I’d told him on the phone it was the dumbest business decision he’d ever made. He’d taken the comment with the unbothered cheer of a man who knew exactly what he was doing and didn’t need me to understand it.

Then he met Hadley. She’d been running leasing at the building for a year before he bought it—came with the property, the way good people sometimes do. Beckett told me later he’d known the second he saw her. He’d gone in to walk the units with his inspector and she’d been in the leasing office with her hair in a braid and a stack of renewal letters she was hand-signing, and something about the way she’d looked up at him had rearranged his entire afternoon.

He’d called me that night, slightly drunk, and told me he was going to marry a woman whose last name he hadn’t yetconfirmed. That had been five weeks ago. Suddenly, him buying that building on impulse made perfect sense.

I understood it all now.

I understood it now because if Joss had told me on Wednesday night, between the second and third floor of the executive elevator, that she wanted something I had no business buying, I’d have written the check before we hit the eighteenth floor. I understood it because the things I’d thought were important last Friday morning at 8:55—the licensing pipeline, the Q3 close, the board’s enthusiasm about a possible acquisition discussion next quarter—had not become less important to me over the past week. They’d just stopped being the thing I was building everything for.

The thing I was building everything for was eleven floors below me.

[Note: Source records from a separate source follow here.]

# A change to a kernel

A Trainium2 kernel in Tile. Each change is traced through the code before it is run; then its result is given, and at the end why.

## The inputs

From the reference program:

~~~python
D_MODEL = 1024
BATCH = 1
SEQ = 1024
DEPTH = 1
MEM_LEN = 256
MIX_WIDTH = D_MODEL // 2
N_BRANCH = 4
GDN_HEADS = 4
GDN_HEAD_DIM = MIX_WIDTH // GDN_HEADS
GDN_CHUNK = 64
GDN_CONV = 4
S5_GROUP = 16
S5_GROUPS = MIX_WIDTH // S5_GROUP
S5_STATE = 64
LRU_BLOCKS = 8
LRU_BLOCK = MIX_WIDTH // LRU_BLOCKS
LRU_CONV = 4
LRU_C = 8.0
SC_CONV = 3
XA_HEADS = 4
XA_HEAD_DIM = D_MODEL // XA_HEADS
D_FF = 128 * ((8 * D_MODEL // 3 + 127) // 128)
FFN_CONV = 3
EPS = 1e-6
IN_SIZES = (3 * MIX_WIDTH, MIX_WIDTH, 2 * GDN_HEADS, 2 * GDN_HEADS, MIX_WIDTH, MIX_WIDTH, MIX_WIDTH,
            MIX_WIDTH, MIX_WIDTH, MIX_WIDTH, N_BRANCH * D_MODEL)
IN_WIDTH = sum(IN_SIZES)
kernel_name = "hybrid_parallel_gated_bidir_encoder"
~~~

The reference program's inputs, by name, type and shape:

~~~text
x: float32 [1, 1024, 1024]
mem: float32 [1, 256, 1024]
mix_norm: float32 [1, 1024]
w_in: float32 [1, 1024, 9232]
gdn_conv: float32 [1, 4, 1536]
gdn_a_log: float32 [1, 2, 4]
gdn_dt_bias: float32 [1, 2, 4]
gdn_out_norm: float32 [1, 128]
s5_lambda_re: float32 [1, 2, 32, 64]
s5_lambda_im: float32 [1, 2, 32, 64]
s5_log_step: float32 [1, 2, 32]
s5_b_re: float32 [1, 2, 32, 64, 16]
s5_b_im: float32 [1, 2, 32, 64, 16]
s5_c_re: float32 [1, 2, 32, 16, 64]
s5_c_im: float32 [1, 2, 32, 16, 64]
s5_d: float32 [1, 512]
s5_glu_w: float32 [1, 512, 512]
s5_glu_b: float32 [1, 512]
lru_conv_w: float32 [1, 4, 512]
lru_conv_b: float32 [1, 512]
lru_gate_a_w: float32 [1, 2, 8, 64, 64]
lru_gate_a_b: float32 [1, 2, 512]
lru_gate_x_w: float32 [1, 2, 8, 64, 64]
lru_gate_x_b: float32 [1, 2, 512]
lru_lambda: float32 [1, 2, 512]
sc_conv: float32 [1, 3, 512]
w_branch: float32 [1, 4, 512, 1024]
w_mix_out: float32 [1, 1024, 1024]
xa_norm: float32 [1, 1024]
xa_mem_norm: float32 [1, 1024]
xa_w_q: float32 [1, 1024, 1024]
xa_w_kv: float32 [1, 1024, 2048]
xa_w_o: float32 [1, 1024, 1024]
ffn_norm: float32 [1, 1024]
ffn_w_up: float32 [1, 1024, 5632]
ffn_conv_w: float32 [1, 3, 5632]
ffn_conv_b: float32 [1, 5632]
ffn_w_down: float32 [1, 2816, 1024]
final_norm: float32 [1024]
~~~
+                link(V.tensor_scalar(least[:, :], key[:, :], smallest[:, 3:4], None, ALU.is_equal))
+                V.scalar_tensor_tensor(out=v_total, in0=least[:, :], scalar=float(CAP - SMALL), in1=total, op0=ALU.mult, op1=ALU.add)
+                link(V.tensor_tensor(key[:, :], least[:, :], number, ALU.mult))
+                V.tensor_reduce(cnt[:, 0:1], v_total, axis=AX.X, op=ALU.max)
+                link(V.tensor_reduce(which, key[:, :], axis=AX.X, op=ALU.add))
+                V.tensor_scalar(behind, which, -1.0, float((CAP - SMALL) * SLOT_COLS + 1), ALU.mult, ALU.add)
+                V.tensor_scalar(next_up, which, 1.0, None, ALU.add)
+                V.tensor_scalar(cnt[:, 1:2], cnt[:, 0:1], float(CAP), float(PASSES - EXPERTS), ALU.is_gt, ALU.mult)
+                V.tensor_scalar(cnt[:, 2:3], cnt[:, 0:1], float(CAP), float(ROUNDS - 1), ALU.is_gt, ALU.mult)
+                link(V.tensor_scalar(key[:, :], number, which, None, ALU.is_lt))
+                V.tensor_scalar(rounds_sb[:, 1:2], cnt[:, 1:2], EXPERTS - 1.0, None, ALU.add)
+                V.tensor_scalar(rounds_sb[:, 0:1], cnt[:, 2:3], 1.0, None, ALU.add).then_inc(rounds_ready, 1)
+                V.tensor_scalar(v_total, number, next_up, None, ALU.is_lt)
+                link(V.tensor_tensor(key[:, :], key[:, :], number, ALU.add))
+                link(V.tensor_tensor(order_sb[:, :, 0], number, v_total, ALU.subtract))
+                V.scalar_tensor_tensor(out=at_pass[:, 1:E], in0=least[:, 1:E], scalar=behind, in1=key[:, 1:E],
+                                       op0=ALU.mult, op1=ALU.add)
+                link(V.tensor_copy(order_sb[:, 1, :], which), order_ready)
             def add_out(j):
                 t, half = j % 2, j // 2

I’d known it Friday night on the rooftop, when she’d looked up at me with her shoes off and her feet tucked under her and answered my arrival with one of the best sentences I’d heard in years.

I’d known it Monday night in her hallway, when I’d had my hand on her jaw and made the only correct decision a man in my position could make, which was not to kiss her. Because if I’d kissed her there I would not have left.

I’d known it Wednesday in the conference room, in a way that had reorganized my understanding of what I was born to do.

And now it was Friday again, and I’d been at my desk since 6:20, and I had no idea where any of this was going next.

My phone lit up on my desk. I didn’t look at it right away. I made myself finish the email I was halfway through pretending to read. Then I picked the phone up.

Can we talk?

Three words. From Joss.

I read them once. I read them again. I put the phone down and looked at it for a beat, and then I picked it back up and typed.